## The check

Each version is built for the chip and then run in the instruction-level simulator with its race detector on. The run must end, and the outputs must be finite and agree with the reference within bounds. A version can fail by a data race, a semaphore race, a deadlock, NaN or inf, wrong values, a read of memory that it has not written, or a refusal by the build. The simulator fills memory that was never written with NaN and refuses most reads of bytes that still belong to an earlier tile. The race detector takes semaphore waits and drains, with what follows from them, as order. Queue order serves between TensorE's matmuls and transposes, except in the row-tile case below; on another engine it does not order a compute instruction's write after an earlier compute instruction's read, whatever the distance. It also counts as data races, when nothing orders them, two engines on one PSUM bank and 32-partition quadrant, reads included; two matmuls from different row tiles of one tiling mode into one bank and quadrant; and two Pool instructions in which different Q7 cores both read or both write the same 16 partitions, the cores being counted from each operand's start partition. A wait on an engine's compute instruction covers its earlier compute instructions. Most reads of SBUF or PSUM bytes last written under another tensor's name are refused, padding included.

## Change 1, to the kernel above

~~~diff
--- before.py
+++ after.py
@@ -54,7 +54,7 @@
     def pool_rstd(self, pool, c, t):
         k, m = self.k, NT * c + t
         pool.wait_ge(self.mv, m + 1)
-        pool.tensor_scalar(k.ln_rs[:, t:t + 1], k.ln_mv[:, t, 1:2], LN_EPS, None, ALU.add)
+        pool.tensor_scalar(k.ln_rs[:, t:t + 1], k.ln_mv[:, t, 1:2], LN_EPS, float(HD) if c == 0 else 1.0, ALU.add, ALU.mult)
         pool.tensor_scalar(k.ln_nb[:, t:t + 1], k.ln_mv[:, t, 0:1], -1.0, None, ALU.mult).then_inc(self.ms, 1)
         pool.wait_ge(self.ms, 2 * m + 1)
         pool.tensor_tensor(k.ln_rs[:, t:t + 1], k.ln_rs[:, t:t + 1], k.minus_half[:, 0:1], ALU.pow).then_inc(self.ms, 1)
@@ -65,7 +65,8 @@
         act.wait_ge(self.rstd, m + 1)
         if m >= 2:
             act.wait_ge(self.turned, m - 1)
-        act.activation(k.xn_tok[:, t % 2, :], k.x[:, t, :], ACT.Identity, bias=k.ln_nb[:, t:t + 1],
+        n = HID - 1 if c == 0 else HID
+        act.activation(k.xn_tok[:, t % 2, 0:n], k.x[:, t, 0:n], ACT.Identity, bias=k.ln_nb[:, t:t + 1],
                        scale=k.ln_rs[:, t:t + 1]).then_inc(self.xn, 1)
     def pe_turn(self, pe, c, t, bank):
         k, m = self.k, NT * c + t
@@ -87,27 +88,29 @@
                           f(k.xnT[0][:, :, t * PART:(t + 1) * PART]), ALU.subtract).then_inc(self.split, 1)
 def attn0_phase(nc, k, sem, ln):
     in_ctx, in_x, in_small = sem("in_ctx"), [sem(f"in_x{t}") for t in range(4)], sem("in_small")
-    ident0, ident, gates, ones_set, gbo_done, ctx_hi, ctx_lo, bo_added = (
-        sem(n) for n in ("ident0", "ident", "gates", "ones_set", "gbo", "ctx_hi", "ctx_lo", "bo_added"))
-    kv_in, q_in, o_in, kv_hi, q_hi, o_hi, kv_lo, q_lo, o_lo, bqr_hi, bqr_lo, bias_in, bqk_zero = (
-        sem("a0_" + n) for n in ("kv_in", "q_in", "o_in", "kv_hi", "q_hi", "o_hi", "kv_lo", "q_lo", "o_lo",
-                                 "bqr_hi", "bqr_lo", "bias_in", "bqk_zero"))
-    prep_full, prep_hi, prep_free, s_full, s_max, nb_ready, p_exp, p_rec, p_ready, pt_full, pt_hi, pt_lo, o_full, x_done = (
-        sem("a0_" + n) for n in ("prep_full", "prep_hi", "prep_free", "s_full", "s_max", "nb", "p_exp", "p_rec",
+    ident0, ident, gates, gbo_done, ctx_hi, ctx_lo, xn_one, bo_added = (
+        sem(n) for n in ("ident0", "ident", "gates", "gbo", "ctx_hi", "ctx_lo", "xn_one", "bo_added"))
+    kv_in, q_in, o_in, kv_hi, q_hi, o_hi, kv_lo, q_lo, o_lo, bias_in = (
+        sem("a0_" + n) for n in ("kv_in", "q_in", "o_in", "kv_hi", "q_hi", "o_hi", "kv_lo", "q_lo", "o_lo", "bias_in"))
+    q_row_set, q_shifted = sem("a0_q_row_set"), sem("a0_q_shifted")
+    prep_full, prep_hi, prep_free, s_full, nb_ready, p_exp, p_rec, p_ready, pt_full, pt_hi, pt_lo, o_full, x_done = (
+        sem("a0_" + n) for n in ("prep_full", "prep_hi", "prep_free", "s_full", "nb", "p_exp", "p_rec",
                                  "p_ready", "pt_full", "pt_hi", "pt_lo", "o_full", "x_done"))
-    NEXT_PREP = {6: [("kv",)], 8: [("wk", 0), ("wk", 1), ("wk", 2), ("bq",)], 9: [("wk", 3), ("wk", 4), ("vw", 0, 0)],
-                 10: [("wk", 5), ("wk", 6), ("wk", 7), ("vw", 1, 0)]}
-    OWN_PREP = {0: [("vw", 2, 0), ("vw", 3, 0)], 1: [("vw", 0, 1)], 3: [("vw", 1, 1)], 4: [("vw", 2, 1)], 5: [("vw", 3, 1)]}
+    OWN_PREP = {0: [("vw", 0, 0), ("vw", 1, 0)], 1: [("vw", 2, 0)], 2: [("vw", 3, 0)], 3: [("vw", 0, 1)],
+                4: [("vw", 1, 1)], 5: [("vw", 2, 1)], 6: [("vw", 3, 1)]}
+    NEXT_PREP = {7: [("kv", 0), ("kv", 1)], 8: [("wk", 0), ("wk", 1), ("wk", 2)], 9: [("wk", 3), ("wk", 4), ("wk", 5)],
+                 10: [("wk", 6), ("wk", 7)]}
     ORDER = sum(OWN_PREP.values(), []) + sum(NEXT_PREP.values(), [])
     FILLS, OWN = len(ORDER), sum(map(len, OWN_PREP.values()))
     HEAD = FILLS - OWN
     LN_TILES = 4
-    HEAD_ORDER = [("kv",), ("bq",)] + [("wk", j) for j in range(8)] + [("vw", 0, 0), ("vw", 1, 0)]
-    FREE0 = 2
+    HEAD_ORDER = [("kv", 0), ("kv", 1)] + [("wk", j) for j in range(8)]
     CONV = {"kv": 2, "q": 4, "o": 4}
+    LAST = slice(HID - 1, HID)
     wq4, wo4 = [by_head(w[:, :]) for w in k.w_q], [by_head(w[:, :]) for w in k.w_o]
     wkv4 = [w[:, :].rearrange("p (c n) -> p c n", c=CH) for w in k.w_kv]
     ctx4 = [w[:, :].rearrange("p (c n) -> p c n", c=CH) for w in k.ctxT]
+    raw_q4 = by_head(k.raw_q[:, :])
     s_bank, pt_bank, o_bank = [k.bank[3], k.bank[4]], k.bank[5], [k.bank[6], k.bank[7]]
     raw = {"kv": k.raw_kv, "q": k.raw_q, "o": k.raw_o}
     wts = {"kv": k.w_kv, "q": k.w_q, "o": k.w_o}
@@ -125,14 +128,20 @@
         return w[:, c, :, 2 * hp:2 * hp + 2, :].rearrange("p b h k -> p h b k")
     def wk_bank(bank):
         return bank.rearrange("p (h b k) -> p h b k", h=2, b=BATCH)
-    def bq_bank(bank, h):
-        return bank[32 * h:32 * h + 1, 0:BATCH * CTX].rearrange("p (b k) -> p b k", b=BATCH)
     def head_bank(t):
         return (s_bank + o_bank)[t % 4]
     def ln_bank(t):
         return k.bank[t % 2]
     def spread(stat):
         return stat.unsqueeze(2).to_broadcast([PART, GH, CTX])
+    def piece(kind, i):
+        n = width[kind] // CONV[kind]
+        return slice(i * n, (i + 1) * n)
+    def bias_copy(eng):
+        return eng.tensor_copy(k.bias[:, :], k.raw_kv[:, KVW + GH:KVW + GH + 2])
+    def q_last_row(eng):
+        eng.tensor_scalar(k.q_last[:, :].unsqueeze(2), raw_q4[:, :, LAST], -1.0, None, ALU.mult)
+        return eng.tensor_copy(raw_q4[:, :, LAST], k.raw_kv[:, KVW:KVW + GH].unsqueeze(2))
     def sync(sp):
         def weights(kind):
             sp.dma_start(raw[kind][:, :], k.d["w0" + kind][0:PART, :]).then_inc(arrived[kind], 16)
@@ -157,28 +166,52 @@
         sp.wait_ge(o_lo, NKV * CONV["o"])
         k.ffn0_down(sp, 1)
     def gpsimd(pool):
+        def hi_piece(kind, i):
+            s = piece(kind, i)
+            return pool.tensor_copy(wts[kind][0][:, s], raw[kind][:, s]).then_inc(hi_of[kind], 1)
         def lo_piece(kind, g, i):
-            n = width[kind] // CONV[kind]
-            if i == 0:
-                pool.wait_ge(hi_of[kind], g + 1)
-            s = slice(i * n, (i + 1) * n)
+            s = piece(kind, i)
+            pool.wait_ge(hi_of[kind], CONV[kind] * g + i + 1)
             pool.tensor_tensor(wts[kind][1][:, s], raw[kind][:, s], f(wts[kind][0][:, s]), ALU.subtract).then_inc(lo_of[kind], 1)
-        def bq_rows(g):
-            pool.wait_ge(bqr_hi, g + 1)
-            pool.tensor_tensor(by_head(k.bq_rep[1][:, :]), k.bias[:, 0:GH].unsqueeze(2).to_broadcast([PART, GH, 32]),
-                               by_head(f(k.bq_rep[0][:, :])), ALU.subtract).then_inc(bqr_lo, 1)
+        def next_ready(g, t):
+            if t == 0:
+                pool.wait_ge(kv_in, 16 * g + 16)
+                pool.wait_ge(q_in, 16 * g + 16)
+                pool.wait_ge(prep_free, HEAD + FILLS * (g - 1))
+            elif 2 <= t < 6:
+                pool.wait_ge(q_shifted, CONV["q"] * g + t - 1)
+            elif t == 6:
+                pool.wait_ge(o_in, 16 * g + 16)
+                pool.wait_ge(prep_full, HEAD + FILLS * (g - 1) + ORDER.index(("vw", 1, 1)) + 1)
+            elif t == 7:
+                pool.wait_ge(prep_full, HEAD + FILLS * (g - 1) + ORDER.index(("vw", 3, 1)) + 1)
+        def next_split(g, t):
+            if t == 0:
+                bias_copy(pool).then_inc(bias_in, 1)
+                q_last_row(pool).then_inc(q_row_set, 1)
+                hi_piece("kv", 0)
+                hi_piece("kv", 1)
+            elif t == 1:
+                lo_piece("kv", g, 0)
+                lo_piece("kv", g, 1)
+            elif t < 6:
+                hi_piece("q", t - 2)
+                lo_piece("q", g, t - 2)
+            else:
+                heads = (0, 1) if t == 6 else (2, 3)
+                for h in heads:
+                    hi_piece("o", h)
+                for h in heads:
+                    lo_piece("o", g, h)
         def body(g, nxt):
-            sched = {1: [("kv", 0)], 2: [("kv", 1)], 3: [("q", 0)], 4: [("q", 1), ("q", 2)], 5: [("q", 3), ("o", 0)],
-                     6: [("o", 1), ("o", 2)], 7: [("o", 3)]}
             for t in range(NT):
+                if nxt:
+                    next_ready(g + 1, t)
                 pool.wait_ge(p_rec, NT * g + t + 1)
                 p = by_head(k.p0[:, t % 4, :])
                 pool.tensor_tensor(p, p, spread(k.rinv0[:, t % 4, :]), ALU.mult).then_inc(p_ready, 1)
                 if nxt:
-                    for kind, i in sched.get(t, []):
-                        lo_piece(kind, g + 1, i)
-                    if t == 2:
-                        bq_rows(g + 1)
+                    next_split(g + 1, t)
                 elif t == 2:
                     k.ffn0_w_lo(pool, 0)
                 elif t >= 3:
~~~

========================

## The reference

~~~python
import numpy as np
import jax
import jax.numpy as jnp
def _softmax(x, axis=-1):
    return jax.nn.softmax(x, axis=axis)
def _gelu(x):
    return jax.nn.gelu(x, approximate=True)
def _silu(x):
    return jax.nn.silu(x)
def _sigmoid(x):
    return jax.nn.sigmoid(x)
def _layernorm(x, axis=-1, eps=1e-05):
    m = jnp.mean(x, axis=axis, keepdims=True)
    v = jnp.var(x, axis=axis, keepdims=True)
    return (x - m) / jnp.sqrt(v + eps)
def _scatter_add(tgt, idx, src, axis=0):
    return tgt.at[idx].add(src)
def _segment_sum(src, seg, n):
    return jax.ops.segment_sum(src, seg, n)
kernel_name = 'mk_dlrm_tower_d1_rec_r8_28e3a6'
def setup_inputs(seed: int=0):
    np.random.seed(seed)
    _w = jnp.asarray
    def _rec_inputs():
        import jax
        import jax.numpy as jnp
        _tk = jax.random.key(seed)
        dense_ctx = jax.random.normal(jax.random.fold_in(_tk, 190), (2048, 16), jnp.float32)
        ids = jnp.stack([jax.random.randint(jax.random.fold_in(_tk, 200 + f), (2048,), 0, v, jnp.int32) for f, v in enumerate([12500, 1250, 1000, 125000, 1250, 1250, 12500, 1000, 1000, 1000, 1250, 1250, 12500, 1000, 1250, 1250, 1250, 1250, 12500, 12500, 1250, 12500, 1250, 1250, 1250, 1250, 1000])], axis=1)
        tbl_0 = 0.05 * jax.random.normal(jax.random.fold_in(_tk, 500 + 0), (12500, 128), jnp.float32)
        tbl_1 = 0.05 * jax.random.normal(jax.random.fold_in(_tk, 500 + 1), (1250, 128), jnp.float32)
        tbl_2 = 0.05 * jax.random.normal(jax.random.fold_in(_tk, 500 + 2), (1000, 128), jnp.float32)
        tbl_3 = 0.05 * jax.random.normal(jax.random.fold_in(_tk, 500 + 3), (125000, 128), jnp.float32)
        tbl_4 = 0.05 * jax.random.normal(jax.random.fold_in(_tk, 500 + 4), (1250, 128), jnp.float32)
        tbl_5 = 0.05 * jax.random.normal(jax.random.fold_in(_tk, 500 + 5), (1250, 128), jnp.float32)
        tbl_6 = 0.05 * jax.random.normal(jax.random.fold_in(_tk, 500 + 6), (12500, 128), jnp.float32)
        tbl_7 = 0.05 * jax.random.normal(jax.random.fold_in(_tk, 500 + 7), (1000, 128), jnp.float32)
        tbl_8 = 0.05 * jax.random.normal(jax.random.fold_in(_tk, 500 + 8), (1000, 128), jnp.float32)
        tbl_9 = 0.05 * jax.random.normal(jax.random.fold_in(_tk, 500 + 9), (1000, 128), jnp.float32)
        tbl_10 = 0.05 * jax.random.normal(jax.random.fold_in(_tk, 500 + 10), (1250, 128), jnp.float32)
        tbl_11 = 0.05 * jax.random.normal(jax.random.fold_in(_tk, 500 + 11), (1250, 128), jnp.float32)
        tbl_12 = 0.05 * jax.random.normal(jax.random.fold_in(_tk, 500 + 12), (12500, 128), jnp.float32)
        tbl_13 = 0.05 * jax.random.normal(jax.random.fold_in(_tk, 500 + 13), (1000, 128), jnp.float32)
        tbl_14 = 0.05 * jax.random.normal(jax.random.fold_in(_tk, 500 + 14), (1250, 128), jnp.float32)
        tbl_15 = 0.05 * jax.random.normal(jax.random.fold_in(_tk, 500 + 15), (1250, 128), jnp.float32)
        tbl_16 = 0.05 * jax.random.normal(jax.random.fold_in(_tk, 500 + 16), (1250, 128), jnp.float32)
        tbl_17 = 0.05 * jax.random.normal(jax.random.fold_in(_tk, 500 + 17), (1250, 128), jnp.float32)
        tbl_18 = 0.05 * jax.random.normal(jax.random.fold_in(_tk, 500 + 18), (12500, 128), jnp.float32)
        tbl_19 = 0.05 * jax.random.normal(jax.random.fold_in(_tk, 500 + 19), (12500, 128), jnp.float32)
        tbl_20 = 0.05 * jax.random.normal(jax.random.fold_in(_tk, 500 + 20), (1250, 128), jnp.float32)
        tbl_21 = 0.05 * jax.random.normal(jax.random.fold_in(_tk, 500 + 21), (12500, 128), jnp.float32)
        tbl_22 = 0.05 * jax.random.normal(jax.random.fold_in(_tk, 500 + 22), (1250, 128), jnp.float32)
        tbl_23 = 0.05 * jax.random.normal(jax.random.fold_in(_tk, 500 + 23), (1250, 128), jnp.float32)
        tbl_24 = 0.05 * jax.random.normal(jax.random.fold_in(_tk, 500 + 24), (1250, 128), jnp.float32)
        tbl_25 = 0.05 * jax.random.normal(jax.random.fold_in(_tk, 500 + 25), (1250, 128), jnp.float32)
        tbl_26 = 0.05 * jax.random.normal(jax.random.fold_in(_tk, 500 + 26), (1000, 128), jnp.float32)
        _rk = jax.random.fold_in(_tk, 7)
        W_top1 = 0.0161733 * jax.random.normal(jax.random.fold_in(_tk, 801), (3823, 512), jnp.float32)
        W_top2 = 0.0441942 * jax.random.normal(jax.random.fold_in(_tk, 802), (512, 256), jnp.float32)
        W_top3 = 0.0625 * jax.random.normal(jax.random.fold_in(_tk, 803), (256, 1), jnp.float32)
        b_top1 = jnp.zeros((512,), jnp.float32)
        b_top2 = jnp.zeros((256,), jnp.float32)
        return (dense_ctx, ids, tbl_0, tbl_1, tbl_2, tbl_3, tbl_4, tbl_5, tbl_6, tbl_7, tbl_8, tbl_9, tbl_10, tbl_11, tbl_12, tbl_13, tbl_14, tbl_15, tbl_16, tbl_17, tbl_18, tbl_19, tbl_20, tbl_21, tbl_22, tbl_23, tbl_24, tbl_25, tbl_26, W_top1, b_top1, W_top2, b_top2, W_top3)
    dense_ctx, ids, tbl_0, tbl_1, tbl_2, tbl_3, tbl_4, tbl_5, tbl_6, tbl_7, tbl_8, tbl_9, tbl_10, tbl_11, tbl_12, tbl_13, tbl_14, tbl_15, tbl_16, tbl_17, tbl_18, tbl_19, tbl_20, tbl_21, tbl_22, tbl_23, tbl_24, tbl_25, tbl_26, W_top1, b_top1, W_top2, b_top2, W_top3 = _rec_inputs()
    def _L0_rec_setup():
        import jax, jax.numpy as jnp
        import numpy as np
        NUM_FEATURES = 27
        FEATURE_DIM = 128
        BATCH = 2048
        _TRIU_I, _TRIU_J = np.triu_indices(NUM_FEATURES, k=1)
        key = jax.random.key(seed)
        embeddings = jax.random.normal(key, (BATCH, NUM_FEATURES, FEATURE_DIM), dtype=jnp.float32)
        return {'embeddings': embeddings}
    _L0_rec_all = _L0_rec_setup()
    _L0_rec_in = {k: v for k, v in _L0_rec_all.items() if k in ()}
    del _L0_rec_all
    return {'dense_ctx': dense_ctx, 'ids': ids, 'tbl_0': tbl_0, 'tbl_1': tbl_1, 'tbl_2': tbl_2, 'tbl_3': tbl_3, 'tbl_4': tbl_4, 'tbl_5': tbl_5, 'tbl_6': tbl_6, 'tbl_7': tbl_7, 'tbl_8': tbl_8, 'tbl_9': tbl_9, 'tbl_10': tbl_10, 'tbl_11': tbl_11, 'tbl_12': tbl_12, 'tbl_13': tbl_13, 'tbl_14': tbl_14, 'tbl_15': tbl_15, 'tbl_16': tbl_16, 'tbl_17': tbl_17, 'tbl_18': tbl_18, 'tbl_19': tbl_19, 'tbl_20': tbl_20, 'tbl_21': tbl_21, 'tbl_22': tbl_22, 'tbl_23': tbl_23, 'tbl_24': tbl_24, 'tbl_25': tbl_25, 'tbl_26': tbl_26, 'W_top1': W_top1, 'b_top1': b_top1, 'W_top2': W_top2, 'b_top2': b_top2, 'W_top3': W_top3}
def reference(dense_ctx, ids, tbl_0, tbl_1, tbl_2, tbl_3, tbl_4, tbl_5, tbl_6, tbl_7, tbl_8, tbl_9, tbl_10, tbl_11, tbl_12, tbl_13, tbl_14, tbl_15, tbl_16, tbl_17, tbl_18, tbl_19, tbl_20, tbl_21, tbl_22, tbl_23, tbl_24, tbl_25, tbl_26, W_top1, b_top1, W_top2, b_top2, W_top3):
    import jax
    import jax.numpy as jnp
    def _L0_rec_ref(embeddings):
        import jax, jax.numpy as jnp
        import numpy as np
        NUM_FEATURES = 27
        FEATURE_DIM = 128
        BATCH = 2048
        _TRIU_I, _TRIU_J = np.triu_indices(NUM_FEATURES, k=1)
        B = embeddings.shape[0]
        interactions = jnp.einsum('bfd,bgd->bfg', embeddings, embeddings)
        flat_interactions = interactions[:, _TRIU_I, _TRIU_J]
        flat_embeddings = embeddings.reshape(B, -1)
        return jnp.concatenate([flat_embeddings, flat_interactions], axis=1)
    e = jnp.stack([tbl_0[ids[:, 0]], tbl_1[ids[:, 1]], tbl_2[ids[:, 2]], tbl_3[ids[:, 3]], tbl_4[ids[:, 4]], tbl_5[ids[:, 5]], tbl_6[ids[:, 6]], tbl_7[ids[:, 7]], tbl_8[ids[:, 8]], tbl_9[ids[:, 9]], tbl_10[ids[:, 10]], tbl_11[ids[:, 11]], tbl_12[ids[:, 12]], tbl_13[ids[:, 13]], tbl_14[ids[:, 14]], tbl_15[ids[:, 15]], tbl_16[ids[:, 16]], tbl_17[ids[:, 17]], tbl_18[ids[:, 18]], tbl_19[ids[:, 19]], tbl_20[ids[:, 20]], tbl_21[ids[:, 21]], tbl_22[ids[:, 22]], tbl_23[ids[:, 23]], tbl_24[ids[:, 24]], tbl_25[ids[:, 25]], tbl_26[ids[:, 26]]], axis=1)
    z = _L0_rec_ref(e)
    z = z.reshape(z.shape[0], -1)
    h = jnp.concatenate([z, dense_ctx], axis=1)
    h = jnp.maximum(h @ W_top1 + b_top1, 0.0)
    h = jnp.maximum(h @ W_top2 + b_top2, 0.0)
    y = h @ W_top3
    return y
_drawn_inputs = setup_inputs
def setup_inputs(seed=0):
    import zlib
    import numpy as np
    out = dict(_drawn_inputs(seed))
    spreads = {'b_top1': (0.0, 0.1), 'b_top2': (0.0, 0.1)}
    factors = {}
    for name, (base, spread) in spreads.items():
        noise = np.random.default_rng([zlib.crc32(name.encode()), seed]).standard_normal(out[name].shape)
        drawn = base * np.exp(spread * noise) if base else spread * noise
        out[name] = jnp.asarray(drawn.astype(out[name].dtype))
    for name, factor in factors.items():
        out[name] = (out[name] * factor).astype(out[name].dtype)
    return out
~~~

========================

## Exercise details
Copy out each line in the listing that has the word "subtract".

## Exercise response
                           f(k.xnT[0][:, :, t * PART:(t + 1) * PART]), ALU.subtract).then_inc(self.split, 1)
             pool.tensor_tensor(wts[kind][1][:, s], raw[kind][:, s], f(wts[kind][0][:, s]), ALU.subtract).then_inc(lo_of[kind], 1)
-                               by_head(f(k.bq_rep[0][:, :])), ALU.subtract).then_inc(bqr_lo, 1)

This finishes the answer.